_Task objective_. Work out how many lines in the data below contain the string "taken", and reply with that figure alone.

=== Begin Enclosure ===

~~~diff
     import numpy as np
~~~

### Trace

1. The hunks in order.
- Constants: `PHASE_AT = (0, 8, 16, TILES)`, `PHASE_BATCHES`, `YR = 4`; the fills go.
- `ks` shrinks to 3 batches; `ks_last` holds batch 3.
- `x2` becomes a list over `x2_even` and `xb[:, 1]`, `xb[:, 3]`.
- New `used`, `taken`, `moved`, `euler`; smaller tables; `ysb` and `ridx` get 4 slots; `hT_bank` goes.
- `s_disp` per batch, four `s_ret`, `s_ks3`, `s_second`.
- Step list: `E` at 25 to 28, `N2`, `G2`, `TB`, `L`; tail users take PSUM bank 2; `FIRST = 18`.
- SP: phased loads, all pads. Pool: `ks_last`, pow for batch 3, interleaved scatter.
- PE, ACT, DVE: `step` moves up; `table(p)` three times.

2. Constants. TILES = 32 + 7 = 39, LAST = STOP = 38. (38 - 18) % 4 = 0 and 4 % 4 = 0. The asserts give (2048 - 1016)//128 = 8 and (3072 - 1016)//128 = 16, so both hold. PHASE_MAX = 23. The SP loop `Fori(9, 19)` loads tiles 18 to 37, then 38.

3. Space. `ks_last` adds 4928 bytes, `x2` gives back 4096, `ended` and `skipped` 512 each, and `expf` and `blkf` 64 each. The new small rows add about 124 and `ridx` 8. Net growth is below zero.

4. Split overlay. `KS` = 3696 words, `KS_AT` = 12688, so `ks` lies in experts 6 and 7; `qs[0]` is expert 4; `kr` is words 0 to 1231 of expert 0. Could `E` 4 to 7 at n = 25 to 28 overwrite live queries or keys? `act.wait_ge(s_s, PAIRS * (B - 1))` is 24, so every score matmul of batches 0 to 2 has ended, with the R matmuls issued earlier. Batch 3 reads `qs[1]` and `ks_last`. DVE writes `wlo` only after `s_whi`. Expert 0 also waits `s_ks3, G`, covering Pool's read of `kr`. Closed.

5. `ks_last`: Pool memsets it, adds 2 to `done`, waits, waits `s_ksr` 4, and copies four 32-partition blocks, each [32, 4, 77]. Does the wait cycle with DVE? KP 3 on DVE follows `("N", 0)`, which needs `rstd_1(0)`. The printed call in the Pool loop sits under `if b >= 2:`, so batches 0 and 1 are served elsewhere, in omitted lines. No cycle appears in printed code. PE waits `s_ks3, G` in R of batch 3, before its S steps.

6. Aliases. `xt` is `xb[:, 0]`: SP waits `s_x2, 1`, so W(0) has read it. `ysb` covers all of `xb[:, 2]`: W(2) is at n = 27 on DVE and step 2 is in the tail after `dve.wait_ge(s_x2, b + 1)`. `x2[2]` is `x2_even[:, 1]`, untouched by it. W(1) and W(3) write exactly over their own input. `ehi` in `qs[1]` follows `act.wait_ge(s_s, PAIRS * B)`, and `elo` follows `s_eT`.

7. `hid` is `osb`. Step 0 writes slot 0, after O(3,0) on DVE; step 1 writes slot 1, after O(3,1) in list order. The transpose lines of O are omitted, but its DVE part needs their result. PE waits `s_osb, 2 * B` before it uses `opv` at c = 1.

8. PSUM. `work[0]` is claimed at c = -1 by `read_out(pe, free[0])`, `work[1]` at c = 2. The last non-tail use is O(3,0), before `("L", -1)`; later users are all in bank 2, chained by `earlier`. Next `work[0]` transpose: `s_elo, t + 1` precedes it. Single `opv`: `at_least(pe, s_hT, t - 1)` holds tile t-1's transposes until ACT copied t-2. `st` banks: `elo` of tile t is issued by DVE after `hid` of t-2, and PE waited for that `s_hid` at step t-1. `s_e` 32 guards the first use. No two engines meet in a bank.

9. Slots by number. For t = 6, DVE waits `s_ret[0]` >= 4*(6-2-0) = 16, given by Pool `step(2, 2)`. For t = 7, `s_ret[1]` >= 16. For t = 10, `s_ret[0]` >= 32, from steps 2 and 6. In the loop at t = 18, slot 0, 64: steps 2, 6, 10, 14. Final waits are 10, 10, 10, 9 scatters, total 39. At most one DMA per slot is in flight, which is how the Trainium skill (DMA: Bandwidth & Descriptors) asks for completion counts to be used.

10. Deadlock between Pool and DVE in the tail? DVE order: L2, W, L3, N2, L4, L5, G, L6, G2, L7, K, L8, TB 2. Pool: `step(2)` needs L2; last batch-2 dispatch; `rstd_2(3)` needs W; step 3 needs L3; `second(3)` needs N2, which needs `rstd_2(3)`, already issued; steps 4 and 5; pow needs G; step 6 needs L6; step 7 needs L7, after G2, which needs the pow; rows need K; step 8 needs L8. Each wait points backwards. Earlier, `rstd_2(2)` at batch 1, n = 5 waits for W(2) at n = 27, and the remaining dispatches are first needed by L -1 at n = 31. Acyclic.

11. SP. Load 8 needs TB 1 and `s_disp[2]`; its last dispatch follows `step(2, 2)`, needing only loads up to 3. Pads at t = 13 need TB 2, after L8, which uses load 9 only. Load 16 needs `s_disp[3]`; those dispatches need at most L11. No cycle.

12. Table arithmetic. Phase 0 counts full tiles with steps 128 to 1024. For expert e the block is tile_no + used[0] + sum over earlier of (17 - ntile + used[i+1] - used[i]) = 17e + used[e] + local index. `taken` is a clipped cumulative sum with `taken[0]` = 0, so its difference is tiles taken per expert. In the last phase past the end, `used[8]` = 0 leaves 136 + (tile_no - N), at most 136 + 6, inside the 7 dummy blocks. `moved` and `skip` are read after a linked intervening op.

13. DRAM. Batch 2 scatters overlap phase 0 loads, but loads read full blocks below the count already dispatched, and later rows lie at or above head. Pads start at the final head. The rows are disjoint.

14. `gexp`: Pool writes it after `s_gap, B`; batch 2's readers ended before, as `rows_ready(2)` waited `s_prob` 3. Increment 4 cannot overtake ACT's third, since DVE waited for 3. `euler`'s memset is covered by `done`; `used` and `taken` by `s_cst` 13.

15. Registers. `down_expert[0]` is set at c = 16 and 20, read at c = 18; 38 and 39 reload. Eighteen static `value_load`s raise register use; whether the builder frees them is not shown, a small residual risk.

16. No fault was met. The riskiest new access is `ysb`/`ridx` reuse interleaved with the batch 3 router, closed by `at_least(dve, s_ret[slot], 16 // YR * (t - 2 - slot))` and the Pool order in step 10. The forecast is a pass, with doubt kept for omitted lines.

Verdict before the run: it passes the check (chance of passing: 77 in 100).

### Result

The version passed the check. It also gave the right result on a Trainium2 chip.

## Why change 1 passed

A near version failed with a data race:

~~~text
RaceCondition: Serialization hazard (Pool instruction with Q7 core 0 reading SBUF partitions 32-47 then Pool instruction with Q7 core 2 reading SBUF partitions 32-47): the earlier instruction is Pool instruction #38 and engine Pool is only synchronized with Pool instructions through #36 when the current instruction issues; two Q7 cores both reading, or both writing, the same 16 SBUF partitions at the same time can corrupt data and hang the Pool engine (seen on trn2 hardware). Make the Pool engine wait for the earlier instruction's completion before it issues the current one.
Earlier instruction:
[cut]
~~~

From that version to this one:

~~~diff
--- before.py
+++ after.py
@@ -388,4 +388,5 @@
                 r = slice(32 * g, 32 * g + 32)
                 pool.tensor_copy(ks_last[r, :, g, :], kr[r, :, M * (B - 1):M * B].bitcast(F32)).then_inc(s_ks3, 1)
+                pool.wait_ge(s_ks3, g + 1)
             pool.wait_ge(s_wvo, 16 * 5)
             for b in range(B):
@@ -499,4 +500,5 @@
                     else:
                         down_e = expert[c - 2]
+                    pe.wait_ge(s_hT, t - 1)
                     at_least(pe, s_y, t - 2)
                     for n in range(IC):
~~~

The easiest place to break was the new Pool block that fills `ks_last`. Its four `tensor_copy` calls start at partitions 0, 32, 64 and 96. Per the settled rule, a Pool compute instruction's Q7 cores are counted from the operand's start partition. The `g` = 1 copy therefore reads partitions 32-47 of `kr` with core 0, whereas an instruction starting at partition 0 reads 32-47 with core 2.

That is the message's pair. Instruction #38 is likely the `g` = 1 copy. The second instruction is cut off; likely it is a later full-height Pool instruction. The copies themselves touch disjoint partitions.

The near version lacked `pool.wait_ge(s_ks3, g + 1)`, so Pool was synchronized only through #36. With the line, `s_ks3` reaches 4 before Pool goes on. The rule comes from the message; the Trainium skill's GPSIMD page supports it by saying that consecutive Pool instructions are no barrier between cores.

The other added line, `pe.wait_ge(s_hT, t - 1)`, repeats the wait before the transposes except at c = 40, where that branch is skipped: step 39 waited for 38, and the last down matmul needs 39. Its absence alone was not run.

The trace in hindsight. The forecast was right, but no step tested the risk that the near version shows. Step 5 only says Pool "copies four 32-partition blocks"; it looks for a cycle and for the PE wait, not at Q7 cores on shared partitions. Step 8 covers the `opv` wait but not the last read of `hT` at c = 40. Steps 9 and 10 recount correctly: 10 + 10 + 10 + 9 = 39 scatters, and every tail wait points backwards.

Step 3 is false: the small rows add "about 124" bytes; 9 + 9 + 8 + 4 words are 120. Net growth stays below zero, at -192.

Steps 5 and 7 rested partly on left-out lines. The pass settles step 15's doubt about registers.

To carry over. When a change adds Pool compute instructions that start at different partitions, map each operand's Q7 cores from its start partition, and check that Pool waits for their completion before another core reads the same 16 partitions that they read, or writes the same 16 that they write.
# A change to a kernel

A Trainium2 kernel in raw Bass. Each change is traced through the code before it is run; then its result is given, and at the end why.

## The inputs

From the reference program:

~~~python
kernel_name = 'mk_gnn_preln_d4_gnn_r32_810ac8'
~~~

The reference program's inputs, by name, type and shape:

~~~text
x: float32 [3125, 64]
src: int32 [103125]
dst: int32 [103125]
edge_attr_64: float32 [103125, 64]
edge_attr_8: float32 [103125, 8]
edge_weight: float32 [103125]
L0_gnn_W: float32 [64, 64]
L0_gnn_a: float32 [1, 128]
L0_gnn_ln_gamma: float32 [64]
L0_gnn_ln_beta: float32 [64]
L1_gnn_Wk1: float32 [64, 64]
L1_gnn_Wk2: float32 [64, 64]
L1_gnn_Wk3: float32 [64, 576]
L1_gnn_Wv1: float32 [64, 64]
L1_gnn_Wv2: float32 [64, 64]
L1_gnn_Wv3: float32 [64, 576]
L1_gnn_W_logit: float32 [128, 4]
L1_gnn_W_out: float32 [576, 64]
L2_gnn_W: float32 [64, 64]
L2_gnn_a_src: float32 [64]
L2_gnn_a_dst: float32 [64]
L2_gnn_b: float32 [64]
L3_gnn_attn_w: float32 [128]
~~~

=== End Enclosure ===

_Completed task_. 3